Work item >>
Return the count of lines in the following records that include "wasn", and nothing more.

Material for this exercise >>
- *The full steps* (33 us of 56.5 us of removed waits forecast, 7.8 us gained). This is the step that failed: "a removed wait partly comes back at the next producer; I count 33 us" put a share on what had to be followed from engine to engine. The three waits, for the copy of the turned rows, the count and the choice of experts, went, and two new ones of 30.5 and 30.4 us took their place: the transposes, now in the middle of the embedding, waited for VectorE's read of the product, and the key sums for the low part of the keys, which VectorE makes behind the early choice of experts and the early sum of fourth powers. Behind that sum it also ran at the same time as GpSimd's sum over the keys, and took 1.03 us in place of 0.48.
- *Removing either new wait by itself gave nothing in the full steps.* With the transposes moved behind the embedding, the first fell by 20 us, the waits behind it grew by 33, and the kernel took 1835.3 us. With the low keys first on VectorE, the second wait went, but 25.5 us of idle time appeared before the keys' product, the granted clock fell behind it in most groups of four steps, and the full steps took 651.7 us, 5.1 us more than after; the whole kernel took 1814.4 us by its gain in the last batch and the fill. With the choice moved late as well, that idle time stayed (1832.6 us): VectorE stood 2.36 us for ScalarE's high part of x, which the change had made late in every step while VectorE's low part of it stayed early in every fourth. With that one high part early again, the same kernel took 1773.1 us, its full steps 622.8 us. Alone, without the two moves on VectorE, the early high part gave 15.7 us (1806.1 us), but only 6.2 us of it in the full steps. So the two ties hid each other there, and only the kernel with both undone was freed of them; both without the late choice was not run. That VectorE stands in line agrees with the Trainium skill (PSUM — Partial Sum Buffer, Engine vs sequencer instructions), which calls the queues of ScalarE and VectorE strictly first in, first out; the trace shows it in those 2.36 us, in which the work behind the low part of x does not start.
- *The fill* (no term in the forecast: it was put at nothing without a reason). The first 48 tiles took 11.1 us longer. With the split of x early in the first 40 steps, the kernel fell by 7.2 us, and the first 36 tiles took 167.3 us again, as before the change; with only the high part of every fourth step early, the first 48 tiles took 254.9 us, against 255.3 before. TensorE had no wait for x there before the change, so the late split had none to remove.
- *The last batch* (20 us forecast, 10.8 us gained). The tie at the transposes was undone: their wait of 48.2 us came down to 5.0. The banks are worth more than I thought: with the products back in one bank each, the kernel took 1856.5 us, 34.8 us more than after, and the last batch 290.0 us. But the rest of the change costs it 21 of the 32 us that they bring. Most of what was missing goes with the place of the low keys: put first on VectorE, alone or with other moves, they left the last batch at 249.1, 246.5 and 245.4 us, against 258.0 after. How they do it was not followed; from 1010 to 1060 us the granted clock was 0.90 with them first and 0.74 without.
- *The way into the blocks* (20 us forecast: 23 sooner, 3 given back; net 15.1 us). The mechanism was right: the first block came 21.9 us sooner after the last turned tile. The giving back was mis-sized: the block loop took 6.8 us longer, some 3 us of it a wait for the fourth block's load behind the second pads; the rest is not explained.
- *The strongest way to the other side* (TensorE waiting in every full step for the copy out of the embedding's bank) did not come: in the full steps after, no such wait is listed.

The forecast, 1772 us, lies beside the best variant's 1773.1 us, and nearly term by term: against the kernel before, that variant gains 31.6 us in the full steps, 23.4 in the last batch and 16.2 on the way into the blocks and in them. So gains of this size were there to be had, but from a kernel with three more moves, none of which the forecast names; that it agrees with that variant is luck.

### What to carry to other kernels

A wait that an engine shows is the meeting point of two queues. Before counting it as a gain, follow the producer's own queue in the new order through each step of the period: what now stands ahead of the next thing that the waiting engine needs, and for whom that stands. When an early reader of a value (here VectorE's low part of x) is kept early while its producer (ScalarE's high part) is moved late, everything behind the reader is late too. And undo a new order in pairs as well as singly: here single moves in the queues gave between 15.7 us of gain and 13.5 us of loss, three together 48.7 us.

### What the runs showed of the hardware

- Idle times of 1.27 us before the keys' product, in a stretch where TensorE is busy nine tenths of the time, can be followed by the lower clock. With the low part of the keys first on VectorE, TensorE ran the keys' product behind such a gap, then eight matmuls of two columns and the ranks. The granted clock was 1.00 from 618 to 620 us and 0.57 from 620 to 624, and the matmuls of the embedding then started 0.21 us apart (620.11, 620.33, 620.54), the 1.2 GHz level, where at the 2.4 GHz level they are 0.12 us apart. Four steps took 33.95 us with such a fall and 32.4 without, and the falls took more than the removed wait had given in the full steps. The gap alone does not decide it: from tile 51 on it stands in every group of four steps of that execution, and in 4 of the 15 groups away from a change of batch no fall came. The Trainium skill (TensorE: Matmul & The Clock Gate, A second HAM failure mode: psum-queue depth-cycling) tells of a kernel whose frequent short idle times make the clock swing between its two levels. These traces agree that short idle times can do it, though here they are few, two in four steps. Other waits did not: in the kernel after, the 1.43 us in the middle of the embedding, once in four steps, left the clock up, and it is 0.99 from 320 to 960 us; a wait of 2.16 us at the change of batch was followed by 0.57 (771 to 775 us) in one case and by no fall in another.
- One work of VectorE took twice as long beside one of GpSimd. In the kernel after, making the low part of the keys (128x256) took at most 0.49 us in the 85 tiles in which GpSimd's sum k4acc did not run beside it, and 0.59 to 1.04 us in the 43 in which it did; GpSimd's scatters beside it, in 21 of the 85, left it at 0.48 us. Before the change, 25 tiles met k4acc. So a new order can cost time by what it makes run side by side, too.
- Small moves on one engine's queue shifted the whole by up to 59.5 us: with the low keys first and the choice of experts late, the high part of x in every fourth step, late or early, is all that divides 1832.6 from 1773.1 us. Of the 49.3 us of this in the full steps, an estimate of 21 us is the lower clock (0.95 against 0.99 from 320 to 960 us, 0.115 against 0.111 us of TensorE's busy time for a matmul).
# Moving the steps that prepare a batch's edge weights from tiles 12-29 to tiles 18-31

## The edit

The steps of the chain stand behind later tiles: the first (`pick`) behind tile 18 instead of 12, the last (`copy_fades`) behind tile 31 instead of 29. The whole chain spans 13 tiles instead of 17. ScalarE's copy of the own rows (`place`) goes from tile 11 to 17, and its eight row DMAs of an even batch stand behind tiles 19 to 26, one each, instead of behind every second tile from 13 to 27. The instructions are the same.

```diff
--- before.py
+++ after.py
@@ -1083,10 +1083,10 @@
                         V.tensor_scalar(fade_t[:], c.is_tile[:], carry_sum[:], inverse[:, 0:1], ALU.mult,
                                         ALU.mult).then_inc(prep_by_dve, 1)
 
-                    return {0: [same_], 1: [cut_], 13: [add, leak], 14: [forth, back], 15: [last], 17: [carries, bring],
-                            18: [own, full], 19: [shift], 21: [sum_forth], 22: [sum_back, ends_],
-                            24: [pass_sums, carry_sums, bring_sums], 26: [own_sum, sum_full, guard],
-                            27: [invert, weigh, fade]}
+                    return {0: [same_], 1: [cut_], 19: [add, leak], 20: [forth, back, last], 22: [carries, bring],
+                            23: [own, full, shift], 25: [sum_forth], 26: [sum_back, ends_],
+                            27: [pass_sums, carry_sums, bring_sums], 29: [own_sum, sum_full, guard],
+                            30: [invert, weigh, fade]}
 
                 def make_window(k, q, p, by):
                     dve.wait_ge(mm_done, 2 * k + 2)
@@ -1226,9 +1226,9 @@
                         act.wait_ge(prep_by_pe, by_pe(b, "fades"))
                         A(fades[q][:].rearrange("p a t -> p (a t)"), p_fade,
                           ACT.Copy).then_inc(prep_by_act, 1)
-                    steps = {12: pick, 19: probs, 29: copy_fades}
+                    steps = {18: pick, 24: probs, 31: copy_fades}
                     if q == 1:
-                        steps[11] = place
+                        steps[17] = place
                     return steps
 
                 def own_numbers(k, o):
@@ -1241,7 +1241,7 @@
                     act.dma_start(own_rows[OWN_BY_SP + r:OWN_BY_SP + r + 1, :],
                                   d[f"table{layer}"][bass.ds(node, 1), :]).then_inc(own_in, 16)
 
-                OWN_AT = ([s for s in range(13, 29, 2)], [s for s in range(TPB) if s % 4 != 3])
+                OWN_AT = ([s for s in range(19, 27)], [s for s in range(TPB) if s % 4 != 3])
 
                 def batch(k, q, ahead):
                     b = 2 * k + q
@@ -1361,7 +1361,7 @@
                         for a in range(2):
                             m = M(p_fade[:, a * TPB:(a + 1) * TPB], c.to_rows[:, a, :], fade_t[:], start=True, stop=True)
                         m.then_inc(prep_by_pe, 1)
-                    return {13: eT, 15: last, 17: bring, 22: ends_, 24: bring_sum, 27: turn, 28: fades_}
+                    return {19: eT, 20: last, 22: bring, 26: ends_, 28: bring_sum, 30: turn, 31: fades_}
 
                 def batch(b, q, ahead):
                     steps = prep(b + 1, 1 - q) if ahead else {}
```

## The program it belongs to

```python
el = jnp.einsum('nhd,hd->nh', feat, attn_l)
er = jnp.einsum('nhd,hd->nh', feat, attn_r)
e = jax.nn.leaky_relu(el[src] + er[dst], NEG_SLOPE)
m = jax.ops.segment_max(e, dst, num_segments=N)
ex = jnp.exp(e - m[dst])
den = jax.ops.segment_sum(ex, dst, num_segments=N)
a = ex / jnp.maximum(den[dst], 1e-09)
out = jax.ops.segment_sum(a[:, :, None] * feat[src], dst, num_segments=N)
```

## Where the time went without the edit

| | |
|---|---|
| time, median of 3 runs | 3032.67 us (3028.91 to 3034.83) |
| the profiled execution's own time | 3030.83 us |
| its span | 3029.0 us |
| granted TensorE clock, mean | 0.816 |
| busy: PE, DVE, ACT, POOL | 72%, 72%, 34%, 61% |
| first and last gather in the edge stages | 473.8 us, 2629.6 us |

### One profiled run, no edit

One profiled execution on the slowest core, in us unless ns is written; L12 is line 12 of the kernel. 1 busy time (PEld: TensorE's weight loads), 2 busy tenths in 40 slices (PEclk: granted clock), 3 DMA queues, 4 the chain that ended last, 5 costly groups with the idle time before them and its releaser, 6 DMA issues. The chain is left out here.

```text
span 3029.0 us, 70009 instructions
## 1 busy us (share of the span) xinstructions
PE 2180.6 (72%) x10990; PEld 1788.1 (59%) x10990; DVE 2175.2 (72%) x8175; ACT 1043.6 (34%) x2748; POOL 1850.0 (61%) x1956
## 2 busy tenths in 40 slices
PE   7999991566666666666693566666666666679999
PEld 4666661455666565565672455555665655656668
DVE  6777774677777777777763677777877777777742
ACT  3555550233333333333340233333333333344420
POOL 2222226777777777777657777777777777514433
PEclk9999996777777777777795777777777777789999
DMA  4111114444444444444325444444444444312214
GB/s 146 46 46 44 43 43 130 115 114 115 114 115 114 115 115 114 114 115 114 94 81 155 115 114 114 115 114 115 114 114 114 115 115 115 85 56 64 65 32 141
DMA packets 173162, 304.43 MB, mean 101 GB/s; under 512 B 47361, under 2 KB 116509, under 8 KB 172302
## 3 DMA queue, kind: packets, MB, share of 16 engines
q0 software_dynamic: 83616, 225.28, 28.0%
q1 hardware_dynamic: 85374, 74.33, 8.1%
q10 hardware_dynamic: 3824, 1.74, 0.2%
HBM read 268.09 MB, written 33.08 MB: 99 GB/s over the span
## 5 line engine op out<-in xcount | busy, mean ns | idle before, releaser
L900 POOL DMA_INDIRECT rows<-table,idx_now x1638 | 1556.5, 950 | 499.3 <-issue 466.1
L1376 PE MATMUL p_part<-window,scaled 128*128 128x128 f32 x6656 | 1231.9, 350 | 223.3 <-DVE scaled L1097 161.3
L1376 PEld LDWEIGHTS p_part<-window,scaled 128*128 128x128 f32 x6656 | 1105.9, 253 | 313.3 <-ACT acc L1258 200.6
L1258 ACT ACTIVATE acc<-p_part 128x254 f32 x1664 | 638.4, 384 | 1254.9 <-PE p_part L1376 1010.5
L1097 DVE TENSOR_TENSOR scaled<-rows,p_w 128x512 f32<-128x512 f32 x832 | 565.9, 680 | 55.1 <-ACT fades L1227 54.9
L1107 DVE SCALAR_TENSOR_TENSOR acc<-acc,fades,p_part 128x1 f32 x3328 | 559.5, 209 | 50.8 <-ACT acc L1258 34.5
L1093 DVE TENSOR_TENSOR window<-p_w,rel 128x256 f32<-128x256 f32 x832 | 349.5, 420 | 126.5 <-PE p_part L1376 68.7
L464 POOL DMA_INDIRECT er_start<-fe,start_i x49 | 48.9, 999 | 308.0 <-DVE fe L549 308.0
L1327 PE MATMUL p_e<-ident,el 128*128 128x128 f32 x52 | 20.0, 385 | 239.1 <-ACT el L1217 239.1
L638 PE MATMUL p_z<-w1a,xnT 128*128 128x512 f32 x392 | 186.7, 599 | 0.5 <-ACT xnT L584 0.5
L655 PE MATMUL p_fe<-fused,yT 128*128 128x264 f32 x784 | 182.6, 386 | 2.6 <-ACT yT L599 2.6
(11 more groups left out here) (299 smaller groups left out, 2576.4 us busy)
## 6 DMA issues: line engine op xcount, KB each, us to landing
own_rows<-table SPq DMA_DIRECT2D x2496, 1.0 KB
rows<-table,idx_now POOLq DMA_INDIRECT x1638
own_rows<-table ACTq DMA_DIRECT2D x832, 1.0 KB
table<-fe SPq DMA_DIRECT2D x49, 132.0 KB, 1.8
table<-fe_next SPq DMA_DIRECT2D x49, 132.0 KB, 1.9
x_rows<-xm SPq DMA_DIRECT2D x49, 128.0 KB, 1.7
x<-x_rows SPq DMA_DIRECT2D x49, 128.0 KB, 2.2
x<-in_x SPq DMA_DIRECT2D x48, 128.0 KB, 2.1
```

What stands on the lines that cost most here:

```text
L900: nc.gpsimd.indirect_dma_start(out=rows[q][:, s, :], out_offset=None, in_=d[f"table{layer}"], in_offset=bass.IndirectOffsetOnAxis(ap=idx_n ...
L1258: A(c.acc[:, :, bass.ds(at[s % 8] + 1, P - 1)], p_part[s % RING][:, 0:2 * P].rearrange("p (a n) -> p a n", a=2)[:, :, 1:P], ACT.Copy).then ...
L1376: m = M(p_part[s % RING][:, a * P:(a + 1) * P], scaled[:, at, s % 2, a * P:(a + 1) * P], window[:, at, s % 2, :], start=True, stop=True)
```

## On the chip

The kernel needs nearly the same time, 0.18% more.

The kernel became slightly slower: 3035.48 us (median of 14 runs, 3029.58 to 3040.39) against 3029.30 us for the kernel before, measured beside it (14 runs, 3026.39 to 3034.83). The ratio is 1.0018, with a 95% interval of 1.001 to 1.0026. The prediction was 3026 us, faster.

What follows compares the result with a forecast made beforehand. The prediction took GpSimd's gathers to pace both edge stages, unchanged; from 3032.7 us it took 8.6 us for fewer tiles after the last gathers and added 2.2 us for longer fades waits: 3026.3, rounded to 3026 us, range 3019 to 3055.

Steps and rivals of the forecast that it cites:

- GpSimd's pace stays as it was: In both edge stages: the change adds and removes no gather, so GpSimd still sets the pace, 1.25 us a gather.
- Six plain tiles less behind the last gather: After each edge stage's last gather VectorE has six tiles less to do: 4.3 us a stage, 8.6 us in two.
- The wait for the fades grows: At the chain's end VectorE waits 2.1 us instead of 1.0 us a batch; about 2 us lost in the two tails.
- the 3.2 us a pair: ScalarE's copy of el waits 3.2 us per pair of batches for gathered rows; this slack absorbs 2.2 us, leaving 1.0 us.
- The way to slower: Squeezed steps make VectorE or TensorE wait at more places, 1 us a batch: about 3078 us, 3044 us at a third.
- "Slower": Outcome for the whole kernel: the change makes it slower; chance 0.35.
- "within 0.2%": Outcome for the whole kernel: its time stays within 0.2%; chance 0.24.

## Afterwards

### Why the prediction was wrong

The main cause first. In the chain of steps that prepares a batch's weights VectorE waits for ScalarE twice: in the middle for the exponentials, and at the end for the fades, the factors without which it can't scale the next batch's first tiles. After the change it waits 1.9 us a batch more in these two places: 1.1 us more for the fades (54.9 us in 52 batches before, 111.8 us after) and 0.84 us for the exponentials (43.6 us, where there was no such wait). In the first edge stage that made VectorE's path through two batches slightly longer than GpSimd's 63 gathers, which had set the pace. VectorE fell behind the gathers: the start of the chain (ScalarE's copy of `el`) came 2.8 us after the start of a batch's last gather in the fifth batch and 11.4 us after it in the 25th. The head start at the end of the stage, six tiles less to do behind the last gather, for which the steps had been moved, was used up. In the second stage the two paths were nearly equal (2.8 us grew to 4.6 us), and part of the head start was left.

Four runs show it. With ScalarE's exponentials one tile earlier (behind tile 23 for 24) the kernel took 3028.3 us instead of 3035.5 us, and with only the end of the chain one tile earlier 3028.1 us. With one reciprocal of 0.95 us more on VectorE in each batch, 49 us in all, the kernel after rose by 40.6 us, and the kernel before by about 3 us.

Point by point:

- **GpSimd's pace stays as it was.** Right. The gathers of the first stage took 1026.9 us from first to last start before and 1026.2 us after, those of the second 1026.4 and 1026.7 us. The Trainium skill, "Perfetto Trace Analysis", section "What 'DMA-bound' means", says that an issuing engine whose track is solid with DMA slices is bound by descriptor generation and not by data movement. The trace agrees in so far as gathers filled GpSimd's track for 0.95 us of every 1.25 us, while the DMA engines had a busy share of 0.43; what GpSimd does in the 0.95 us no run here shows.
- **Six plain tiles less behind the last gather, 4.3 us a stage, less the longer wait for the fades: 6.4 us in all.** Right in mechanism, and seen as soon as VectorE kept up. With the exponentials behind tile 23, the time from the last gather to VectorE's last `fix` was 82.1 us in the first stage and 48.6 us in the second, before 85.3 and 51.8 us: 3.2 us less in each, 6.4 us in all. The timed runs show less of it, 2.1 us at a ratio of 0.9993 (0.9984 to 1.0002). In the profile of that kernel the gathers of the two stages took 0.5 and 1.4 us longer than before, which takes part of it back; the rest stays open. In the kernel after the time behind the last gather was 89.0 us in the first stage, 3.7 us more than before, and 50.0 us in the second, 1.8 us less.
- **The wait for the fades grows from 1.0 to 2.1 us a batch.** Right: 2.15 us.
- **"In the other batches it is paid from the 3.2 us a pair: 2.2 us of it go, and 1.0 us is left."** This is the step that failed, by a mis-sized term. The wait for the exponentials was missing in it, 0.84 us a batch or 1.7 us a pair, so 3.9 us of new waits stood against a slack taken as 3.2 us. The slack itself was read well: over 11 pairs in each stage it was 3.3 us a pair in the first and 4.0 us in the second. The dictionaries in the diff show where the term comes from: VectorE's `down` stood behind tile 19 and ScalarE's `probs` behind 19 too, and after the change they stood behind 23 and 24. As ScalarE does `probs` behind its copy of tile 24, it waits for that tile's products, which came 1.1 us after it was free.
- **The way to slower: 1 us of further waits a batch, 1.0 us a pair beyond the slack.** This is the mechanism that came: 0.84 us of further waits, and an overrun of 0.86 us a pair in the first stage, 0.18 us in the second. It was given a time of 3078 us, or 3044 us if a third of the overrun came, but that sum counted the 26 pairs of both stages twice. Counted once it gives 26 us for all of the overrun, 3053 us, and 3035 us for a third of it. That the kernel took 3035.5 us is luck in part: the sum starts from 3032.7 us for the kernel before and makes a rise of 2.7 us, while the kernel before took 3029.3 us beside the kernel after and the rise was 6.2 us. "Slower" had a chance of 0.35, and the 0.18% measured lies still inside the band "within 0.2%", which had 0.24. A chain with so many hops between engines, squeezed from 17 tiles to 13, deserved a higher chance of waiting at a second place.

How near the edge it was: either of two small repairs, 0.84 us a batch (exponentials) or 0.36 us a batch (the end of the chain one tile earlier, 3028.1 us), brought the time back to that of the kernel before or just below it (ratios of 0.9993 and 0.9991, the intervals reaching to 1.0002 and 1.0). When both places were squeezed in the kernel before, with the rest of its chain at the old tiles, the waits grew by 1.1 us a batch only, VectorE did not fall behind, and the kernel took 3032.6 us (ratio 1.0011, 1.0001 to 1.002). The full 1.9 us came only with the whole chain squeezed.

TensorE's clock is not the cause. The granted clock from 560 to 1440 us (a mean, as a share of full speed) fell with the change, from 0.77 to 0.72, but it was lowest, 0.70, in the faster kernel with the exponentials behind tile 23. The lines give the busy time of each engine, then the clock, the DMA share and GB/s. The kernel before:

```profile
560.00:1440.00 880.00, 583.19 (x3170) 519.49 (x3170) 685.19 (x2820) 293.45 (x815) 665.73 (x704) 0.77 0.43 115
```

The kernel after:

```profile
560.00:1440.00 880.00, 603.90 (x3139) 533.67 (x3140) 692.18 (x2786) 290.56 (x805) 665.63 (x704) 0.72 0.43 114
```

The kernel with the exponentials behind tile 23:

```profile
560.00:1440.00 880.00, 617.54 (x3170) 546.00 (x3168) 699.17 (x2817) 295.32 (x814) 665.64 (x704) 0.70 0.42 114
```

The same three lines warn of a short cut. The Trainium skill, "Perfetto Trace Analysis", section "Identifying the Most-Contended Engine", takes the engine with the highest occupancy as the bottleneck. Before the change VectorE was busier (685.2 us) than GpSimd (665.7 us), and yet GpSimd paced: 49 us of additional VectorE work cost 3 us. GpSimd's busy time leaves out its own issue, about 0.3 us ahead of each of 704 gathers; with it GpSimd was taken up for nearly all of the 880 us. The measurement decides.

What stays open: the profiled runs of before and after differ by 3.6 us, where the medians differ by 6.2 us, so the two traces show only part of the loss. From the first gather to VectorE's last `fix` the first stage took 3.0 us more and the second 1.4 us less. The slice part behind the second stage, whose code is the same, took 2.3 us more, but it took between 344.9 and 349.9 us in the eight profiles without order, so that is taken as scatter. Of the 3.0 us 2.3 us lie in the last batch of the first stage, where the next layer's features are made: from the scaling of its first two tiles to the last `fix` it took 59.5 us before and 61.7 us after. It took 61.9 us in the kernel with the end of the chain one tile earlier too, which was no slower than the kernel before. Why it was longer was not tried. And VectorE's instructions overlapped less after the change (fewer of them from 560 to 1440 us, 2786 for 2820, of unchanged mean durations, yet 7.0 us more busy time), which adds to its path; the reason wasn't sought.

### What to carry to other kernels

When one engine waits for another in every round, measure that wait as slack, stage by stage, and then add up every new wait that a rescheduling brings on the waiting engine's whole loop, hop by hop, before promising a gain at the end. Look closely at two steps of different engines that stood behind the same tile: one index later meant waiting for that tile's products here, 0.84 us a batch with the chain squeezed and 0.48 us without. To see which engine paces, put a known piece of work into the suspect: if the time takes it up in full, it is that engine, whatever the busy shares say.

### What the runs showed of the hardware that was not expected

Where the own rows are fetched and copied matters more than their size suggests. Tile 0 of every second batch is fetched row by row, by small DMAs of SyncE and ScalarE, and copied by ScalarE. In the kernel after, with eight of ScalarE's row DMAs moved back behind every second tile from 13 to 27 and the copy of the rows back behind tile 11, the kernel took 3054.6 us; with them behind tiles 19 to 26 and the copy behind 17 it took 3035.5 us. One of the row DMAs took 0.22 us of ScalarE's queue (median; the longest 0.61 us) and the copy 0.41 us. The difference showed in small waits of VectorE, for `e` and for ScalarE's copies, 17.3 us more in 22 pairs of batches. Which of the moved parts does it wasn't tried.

Answer to this task >>
2